My reply: "I don't care about the Raiders. I don't care about you and football is stupid."
Laying in bed trying to diagnose myself, it went something like this: "Symptoms: experience frightening thoughts and memories, emotional numbness, especially with people they were once close to and sleep problems. That would be check, check and check.... Holy crap! I have PTSD. This blows."
The crazy thing is, the realization doesn't change anything. Here I am, ready to jump right back into that abusive relationship. The Raiders have promised they'll be different, I tell myself.
I have also successfully rationalized the loss. The Titans are a really good team. It was a horrible match-up for the Raiders. The Titans were primed for a big start to the season after last season's early failures. Their crowd was a huge factor on the Raiders young team, etc, etc, etc.
So, I expect things to change this weekend. I expect the Raiders to look like a new team against the St. Louis Rams and prove that the opener was just an aberration in what proves to be a season of change and improvement. I am a little more skeptical than I was, but hopeful nonetheless.
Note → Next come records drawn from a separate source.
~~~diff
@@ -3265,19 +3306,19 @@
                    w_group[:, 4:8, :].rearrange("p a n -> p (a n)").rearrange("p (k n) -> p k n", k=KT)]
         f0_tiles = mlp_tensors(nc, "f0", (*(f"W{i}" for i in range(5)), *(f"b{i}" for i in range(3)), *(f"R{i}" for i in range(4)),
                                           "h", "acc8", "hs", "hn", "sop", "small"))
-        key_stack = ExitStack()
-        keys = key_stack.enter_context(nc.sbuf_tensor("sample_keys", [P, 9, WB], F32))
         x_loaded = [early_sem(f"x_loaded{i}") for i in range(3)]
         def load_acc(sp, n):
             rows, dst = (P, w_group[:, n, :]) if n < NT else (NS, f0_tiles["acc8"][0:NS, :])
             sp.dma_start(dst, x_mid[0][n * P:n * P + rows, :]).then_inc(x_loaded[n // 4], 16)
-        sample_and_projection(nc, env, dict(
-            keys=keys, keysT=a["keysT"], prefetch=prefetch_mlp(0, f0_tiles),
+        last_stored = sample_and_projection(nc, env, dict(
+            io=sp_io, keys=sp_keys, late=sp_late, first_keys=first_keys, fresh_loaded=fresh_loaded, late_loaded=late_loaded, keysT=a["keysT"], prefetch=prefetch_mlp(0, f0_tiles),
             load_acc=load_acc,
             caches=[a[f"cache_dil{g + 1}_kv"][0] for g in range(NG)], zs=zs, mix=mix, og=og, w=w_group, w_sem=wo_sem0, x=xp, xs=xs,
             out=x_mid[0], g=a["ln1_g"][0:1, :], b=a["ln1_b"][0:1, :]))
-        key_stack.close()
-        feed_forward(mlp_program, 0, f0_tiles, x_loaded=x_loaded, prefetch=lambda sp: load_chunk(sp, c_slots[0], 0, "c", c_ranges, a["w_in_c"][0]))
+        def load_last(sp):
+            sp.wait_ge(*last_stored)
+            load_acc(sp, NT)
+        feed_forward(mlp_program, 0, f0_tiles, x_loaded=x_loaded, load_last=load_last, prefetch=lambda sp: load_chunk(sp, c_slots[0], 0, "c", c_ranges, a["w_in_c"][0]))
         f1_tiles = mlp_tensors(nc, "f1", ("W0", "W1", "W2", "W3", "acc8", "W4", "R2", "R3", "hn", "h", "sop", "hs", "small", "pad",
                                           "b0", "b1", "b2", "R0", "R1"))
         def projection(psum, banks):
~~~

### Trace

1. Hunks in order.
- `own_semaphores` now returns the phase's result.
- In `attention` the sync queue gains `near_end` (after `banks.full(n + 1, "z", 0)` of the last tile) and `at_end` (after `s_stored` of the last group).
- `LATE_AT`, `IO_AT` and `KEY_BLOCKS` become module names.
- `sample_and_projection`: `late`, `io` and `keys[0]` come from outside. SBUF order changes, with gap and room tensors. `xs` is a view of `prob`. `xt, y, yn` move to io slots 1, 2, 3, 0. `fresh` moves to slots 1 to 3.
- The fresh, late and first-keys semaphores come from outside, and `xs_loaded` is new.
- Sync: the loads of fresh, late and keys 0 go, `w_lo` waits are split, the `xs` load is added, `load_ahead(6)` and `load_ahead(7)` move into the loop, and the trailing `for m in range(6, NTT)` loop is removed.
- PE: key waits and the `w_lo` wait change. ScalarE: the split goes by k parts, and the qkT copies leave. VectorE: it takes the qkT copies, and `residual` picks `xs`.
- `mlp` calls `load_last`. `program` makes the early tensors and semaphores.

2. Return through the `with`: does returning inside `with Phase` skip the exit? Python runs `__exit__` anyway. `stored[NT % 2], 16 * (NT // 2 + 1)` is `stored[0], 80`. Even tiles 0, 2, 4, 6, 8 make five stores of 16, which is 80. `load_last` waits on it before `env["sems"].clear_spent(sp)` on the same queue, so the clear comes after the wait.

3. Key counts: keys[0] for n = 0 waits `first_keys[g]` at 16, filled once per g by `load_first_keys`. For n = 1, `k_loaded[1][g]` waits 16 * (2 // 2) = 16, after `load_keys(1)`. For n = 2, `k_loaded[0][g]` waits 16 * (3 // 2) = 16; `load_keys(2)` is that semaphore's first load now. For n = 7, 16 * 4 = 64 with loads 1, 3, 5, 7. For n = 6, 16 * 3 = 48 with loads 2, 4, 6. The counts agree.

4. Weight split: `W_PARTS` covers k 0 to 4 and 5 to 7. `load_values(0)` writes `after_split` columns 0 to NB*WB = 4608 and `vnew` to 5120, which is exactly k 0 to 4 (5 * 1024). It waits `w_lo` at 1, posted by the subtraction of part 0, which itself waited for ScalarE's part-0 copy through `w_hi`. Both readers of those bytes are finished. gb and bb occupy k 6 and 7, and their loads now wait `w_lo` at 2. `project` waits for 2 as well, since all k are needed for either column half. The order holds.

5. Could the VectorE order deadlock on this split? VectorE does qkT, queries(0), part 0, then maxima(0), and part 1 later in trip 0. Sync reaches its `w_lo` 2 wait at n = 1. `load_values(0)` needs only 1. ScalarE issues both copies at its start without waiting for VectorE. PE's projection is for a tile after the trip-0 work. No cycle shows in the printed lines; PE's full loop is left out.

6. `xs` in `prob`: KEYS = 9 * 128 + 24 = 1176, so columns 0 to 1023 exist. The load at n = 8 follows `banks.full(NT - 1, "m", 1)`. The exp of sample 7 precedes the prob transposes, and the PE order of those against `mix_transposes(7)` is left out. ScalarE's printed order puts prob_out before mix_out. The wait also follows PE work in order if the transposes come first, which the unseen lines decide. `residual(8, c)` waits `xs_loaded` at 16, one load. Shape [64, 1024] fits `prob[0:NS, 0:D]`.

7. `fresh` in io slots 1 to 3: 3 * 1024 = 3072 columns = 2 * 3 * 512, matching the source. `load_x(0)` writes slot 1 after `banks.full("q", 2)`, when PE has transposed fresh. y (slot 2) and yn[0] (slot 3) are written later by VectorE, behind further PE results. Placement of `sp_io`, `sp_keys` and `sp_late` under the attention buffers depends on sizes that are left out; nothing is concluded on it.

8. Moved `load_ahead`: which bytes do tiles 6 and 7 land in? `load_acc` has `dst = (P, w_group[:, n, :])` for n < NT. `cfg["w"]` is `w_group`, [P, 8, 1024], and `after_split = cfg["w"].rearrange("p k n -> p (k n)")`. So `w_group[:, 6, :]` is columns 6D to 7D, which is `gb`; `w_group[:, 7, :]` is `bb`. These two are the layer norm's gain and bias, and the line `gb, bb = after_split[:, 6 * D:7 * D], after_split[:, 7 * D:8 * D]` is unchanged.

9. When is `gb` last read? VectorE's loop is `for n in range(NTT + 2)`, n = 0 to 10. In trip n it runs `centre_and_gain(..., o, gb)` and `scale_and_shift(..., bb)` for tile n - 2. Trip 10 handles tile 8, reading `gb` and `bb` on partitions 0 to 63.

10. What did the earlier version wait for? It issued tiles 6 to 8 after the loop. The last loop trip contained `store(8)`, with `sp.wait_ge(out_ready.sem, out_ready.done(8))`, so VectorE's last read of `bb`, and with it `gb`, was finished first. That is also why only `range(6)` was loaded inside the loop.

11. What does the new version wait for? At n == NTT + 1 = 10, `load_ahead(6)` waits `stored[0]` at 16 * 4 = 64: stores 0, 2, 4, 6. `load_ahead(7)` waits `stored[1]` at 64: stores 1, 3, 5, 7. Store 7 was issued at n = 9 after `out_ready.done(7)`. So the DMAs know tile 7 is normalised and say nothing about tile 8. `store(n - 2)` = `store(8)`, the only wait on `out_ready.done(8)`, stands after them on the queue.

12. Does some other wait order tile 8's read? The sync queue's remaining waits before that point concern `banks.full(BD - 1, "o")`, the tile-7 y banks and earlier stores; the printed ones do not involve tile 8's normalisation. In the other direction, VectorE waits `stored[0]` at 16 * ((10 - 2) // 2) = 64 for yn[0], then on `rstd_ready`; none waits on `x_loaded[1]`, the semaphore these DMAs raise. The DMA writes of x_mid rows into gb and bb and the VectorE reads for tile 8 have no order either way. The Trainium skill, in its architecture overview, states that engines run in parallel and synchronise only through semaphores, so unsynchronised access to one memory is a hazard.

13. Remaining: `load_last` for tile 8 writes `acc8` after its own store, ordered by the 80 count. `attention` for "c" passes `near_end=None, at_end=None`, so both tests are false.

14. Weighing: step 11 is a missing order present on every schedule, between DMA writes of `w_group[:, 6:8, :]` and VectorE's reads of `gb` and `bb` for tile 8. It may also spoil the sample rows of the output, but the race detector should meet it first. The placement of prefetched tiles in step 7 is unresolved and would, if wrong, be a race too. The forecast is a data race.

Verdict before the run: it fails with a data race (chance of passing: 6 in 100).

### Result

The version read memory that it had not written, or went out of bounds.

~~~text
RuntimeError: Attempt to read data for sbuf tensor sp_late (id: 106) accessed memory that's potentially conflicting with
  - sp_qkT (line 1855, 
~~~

If, in the off chance, the Raiders do lose on Sunday, there will be no rationalizing, there will be no more expectations of anything except another season of fear. And to prepare for that, I have already begun looking at:
Effective treatments for post-traumatic stress disorder are available, and research is yielding new, improved therapies that can help most people with PTSD and other anxiety disorders lead productive, fulfilling lives.
Authors Note: PTSD is a very serious condition that affects countless people. Many of whom, don't even realize they have it. The preceding letter groupings are not intended to make light of this serious problem. They are intended to make fun of my sports affliction and silly little world. My heart goes out to anyone really suffering from PTSD.